Abstract
Background: Cisplatin is a platinum-based chemotherapeutic agent with wide complications including life-threatening acceleration of venous and arterial thrombosis. Cisplatin associated thrombosis occurs through triggering platelet activation.
Objectives: The aim of this study is to present a case of non-keratinizing undifferentiated nasopharyngeal cancer who had cisplatin chemotherapy.
Methods: We present a 56 year old male admitted to Al-Hada emergency department complaining of diffuse severe abdominal pain associated with nausea at the onset of the pain and constipation one day ago. He was diagnosed with non-keratinizing undifferentiated nasopharyngeal cancer and started chemotherapy of 2 doses of Cisplatin and 12 doses radiotherapy.

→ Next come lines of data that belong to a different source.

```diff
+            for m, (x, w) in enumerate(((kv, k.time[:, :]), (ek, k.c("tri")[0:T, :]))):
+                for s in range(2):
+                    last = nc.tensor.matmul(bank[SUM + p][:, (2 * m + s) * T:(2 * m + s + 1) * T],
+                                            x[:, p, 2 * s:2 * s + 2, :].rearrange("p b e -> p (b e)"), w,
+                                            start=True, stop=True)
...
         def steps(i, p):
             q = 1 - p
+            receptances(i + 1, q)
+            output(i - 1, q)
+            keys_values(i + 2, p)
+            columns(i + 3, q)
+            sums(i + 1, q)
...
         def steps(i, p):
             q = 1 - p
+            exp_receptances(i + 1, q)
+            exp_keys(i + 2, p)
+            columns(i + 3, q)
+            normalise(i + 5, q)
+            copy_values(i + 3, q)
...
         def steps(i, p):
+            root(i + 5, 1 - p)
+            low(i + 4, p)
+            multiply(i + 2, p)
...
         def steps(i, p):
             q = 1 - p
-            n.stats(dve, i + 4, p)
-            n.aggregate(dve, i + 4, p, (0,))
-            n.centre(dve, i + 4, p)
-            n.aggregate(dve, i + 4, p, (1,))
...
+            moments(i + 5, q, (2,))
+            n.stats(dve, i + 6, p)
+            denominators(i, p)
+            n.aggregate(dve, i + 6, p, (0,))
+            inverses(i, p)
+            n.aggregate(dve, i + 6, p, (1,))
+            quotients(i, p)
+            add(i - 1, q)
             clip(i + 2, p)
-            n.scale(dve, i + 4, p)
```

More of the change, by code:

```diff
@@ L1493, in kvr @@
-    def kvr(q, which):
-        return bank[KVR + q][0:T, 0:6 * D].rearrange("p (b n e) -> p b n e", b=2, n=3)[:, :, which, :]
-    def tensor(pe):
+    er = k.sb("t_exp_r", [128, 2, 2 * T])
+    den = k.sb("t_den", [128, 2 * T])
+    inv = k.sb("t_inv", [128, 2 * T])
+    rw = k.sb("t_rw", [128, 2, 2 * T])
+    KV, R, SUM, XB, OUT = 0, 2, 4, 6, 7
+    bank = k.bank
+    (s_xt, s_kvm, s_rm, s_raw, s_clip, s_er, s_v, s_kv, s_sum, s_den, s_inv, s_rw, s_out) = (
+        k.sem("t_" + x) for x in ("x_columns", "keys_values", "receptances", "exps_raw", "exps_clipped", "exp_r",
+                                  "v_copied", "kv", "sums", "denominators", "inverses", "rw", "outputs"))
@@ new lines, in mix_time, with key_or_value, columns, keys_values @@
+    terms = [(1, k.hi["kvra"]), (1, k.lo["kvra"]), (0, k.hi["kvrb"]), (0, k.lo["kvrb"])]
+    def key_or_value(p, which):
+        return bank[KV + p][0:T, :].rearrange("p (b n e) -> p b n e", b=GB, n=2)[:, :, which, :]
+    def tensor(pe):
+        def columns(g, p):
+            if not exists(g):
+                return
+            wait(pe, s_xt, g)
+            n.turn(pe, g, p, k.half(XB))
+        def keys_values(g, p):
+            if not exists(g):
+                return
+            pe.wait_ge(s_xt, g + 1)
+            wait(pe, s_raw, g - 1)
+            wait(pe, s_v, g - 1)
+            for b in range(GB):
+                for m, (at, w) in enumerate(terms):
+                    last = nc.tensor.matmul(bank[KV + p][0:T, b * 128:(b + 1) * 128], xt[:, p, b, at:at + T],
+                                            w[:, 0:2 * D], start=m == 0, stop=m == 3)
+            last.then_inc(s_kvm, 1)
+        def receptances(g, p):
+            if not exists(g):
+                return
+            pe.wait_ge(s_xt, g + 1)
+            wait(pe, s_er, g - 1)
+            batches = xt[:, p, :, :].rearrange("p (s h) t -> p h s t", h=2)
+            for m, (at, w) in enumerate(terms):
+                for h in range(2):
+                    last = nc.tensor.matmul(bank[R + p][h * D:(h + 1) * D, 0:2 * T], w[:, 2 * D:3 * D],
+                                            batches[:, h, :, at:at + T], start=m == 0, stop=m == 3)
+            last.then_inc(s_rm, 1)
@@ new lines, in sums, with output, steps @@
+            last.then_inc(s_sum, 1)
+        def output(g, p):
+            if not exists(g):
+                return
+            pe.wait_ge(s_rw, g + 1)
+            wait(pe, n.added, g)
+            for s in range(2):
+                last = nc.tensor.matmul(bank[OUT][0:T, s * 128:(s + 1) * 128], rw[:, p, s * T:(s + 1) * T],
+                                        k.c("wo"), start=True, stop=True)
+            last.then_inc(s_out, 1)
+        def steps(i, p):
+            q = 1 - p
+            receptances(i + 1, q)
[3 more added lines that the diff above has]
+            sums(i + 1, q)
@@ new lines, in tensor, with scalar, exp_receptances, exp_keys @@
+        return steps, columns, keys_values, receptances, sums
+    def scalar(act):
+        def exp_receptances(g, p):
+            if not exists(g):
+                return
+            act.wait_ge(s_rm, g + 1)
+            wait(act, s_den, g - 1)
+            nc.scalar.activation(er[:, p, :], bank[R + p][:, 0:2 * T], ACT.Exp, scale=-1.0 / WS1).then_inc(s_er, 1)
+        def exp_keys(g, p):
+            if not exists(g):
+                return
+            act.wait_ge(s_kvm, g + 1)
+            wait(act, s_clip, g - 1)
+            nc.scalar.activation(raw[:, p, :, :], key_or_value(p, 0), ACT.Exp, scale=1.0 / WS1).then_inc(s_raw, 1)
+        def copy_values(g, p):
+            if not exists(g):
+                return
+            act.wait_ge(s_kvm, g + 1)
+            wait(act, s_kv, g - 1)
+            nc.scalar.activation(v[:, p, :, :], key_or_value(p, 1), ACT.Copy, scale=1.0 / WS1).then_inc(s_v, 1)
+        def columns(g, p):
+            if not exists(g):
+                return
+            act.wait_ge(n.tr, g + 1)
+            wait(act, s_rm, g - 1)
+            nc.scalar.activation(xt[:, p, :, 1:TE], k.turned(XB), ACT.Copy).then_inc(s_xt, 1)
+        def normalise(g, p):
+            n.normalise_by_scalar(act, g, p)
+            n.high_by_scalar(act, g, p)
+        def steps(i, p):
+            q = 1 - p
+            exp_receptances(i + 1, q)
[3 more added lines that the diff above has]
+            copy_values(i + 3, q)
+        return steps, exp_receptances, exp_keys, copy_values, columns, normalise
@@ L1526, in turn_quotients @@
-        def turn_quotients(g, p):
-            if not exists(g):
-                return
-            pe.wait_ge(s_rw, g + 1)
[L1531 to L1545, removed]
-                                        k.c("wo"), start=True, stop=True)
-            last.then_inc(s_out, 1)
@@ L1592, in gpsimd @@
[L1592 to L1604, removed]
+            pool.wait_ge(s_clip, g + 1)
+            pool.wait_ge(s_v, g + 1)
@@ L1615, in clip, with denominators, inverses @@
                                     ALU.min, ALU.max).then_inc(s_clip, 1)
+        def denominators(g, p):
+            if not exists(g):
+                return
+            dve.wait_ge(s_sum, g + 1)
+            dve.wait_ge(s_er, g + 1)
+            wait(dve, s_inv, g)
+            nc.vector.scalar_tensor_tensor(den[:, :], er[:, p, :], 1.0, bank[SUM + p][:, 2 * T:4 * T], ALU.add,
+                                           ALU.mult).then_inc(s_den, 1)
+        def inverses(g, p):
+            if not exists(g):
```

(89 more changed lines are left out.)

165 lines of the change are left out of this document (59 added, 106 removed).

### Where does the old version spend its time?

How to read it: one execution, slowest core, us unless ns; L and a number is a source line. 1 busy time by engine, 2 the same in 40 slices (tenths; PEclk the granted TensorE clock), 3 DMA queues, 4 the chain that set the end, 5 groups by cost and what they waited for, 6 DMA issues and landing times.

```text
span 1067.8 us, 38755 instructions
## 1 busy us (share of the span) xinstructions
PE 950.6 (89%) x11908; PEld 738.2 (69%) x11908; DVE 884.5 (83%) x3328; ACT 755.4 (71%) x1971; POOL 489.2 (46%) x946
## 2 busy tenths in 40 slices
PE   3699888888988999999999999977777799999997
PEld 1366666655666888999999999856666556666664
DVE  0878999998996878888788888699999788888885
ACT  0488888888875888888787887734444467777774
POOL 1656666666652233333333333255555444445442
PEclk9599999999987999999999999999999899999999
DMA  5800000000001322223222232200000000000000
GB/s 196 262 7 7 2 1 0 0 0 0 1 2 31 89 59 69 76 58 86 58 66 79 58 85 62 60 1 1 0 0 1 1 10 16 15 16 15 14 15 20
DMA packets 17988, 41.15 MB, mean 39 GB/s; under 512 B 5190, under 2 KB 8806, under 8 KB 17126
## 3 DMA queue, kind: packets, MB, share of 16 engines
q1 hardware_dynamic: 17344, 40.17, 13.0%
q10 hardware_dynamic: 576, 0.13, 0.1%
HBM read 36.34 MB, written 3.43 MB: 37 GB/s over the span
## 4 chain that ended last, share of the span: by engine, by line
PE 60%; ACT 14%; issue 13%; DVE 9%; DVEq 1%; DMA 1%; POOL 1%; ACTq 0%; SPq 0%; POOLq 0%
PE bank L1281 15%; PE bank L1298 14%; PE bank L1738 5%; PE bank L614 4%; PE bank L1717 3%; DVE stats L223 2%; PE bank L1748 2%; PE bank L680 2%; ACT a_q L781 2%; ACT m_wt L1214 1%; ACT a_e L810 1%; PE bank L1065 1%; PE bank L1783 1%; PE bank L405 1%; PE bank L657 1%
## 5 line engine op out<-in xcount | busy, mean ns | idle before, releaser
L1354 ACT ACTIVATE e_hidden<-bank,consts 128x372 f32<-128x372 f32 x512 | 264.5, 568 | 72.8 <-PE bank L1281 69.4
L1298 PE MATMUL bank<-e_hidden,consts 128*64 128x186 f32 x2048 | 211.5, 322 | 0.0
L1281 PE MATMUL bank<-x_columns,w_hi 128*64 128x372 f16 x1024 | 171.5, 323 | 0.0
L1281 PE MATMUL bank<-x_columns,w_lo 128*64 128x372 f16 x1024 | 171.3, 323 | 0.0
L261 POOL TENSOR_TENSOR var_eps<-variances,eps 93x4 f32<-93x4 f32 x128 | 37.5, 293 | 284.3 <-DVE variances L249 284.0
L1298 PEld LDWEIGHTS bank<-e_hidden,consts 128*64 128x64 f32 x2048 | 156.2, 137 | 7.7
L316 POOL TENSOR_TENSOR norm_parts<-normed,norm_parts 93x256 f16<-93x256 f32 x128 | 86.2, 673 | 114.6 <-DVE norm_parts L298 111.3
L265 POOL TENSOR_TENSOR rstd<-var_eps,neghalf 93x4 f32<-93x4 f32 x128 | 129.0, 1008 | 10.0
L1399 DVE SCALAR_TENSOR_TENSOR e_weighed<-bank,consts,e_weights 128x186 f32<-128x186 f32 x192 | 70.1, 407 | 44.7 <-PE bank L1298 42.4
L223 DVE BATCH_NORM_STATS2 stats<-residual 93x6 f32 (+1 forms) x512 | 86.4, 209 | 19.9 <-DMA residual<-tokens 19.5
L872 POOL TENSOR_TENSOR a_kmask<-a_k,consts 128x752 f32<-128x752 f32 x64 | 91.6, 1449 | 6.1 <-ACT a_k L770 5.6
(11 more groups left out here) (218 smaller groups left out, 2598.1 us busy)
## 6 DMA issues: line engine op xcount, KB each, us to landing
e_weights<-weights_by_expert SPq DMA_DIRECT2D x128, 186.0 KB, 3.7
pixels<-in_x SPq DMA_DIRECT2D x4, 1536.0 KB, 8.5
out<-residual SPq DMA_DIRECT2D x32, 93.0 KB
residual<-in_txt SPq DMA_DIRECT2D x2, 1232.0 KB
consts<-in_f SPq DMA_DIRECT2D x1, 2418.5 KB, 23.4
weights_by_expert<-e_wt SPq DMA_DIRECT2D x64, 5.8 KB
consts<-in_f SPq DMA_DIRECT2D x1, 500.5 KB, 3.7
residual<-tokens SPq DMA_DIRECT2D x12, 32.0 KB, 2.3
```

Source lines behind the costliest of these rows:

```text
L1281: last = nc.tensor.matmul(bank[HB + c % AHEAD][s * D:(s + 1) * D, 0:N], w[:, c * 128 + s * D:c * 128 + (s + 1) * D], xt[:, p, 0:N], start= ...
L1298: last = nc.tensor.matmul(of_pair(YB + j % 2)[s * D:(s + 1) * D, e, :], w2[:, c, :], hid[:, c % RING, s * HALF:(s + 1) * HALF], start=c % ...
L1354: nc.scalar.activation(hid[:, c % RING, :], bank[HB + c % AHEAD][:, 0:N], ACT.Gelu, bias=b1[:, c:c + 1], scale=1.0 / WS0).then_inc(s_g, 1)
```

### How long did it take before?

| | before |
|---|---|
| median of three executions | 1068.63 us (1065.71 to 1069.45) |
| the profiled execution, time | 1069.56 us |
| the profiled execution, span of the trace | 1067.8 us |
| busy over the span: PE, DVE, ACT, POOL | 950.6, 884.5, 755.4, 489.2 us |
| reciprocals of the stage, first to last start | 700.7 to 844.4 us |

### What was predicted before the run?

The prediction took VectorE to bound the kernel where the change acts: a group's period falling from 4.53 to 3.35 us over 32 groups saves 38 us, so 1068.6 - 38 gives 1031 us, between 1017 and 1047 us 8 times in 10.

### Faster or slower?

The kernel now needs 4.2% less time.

Results: On abdominal examination there was generalized guarding and tenderness and the abdomen was distended. There was no organomegaly, bowel sound was scanty, and empty rectum in digital examination. Abdominal X-ray revealed distended small bowel and no air fluid level. There was sinus rhythm on ECG. His WBC count was 19 x 10 3/mu L, and lactic acid level was 9.6 mmol/L. Abdominal contrast enhancement computed tomography showed a large filling defect at the proximal part of the superior mesenteric artery with dilated bowel and porto-mesenteric gas pneumatosis intestinalis. The filling defect seen was obliterating the superior mesenteric artery's lumen denoting acute arterial obstruction distally to its terminal branches. Exploration laparotomy showed heavily necrotic bowel from 30 cm distal to duodenojejunal junction down to 50cm proximal to ileocecal valve, with an area of engorged bowel proximal to that (similar to 50 cm, more toward ischemic). After immediate resuscitation with D5 normal saline and intravenous ceftriaxone the patient became oliguric and tachycardic. The patient was admitted to the ICU and labelled as Do-Not-Resuscitate (DNR) and arrested after 6 hours.
Conclusion: In this study, thromboembolic events (TEEs) occurred within the first 100 days of starting cisplatin. TEE prophylaxis is advisable for patients receiving cisplatin-based chemotherapy.